Le trublion du soulier
Le style ? Plutôt rock’n roll. Antoine Rondeau a tout d’un Texan, d’un Texan tatoué qui roule en Harley Davidson – « une Road King de 2005 que j’ai faite customiser » – et se voit bien finir sa vie à Ibiza. Mais ne vous y trompez pas. Même si « quand il a de la botte, cela lui fait plaisir », ce trublion du soulier a su très vite se recentrer sur la chaussure classique. On vient chez lui pour ses patins en gomme végétale d’un millimètre d’épaisseur seulement « pour une finition absolument invisible, à ne surtout pas confondre avec un TOPY », insiste-t-il.
Compter 49 € pour une paire. Les semelles cuir sont préparées avec fixateur et des colles sans Toluène sont utilisées pour une adhérence maximum et un respect des matières. « Pas de décroché au niveau du profil, une pureté absolue. » L’objectif ? « Isoler la semelle cuir de l’humidité et d’une usure prématurée. » Ce qui lui vaut d’être référencé chez Chanel, Rossi, Hardy, Céline… et d’attirer une clientèle anglaise dont on connaît l’amour du beau soulier. Voilà pour le soin. Quant au personnage, cela fait aujourd’hui 40 ans, jour pour jour, qu’il est installé rue de Miromesnil dans le 8e.

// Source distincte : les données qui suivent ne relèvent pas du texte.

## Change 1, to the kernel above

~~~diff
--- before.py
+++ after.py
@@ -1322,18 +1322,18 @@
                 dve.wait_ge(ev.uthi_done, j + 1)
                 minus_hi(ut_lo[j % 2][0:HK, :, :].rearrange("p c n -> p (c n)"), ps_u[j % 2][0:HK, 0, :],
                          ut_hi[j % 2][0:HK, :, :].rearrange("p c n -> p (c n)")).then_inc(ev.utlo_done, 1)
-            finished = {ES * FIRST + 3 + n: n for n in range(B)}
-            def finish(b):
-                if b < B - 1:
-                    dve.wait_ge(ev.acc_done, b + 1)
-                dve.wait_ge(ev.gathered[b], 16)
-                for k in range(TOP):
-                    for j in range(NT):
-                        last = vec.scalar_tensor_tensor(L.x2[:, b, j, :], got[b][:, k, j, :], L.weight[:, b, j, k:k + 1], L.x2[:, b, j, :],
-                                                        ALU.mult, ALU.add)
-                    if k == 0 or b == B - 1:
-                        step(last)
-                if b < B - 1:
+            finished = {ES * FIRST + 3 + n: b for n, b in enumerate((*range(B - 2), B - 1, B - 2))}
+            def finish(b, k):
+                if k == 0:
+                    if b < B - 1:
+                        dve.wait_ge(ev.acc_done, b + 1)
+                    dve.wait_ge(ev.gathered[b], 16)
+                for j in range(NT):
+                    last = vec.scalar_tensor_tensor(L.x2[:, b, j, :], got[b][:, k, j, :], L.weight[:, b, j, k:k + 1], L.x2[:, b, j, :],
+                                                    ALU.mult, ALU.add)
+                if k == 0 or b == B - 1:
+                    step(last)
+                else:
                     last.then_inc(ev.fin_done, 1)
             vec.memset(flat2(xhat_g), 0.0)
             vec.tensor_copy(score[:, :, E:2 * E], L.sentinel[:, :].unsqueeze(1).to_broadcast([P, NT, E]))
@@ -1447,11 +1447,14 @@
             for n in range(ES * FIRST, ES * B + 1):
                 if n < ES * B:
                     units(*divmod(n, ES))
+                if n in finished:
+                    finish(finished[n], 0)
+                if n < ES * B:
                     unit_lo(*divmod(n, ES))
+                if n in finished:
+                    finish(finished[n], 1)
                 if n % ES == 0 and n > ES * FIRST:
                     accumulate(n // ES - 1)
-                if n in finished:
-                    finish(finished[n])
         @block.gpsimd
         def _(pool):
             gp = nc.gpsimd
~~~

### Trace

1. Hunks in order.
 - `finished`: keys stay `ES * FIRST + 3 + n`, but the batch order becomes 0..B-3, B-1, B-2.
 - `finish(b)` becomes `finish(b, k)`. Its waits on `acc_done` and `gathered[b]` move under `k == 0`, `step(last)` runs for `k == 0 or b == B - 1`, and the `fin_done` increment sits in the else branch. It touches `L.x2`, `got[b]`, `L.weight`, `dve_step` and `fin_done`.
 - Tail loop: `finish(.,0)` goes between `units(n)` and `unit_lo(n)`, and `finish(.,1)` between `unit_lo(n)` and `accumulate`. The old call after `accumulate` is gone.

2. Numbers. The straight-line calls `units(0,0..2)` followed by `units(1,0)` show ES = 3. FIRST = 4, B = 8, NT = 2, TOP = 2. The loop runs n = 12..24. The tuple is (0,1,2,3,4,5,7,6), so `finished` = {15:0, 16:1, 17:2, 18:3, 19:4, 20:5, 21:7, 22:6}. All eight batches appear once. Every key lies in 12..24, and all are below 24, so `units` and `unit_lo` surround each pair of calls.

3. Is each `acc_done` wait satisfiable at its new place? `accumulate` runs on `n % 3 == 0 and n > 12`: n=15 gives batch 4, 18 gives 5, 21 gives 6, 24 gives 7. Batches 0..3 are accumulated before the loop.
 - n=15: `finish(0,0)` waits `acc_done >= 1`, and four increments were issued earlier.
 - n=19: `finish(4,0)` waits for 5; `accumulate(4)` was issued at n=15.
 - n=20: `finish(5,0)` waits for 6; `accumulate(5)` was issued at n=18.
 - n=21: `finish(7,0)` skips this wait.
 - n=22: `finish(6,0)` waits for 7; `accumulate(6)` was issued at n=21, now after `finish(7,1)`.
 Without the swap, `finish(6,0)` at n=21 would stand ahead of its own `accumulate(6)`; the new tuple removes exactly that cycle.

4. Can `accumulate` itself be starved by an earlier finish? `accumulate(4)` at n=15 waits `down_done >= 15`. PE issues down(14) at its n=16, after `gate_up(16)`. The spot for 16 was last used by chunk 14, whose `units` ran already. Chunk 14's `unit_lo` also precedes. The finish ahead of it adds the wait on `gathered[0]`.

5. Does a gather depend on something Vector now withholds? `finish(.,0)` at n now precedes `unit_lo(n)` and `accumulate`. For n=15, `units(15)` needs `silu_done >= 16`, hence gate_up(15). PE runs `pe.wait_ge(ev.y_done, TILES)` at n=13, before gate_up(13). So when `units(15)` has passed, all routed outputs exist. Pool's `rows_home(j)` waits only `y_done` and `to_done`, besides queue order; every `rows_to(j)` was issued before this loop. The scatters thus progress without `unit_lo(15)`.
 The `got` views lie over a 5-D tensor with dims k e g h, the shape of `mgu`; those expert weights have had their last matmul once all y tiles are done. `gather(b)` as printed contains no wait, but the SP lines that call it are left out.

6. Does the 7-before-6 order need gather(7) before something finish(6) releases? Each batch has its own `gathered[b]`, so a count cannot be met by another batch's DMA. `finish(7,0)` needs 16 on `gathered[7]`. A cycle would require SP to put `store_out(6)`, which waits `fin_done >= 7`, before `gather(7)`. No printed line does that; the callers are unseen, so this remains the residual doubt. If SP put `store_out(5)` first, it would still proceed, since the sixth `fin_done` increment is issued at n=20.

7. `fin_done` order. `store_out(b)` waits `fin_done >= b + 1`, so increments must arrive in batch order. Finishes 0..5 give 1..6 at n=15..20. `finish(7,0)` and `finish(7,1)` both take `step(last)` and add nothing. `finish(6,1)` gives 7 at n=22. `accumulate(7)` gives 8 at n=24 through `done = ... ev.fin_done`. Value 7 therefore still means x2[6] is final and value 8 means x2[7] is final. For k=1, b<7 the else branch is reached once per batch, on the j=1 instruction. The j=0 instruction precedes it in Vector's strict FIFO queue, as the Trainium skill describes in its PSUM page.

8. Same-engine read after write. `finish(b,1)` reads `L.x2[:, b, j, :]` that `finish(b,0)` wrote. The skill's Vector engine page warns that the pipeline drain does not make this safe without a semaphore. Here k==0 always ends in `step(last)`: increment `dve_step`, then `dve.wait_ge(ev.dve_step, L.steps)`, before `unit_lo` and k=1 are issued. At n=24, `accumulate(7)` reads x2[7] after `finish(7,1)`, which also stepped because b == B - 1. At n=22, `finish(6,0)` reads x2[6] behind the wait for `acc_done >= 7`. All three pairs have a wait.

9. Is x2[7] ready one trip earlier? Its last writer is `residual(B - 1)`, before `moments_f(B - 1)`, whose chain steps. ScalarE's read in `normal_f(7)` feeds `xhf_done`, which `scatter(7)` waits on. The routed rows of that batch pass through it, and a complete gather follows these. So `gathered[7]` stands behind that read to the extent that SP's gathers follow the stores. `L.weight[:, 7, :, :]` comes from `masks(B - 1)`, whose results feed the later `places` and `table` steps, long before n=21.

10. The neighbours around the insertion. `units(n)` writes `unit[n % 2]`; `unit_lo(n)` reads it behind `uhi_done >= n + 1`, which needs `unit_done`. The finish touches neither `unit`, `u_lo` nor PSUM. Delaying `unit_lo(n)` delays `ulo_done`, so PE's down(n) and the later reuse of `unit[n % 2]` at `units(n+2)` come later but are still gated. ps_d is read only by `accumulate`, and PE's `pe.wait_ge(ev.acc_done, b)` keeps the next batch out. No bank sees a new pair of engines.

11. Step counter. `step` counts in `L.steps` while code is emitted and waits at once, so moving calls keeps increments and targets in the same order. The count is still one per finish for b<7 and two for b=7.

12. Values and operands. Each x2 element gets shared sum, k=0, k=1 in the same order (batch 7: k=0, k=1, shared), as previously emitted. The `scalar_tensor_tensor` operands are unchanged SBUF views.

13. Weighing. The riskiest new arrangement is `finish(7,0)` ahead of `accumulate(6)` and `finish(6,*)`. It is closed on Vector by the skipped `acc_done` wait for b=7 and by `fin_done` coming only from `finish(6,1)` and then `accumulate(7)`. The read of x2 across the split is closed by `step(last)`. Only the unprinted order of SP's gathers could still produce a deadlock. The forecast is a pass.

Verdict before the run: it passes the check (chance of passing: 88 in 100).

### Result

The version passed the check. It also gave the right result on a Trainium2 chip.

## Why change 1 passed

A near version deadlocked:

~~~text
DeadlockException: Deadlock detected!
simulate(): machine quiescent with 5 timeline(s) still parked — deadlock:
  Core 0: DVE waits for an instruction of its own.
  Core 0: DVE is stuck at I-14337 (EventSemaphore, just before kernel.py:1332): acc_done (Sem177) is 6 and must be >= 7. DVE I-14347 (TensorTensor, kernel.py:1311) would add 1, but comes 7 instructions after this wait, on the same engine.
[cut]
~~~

« J’avais 23 ans quand j’ai été embauché dans cet atelier. J’avais quasiment carte blanche. En 1996, j’ai racheté le fonds de commerce et j’y suis encore ! »
La plus petite botte du monde
C’est qu’il a de la suite dans les idées Antoine Rondeau, et pas la langue dans sa poche ! Depuis l’âge de 14 ans, il n’a qu’une seule envie, c’est travailler. Trop jeune ? – « L’artisanat en 1977 ? Une blague ! ». Il obtiendra une dérogation pour un apprentissage chez un maître cordonnier à Nantes, la ville dont il est originaire. « L’abattage, ce n’est pas pour moi, je voulais faire du traditionnel », glisse-t-il. Et comme la vie n’est faite que de rencontres, Dick Rivers – dont il conserve précieusement une paire de bottes confiées par son épouse –, Johnny Halliday, Sofiane Pamart, Jacquemus… font partie de son carnet de bal. La plus petite botte au monde ?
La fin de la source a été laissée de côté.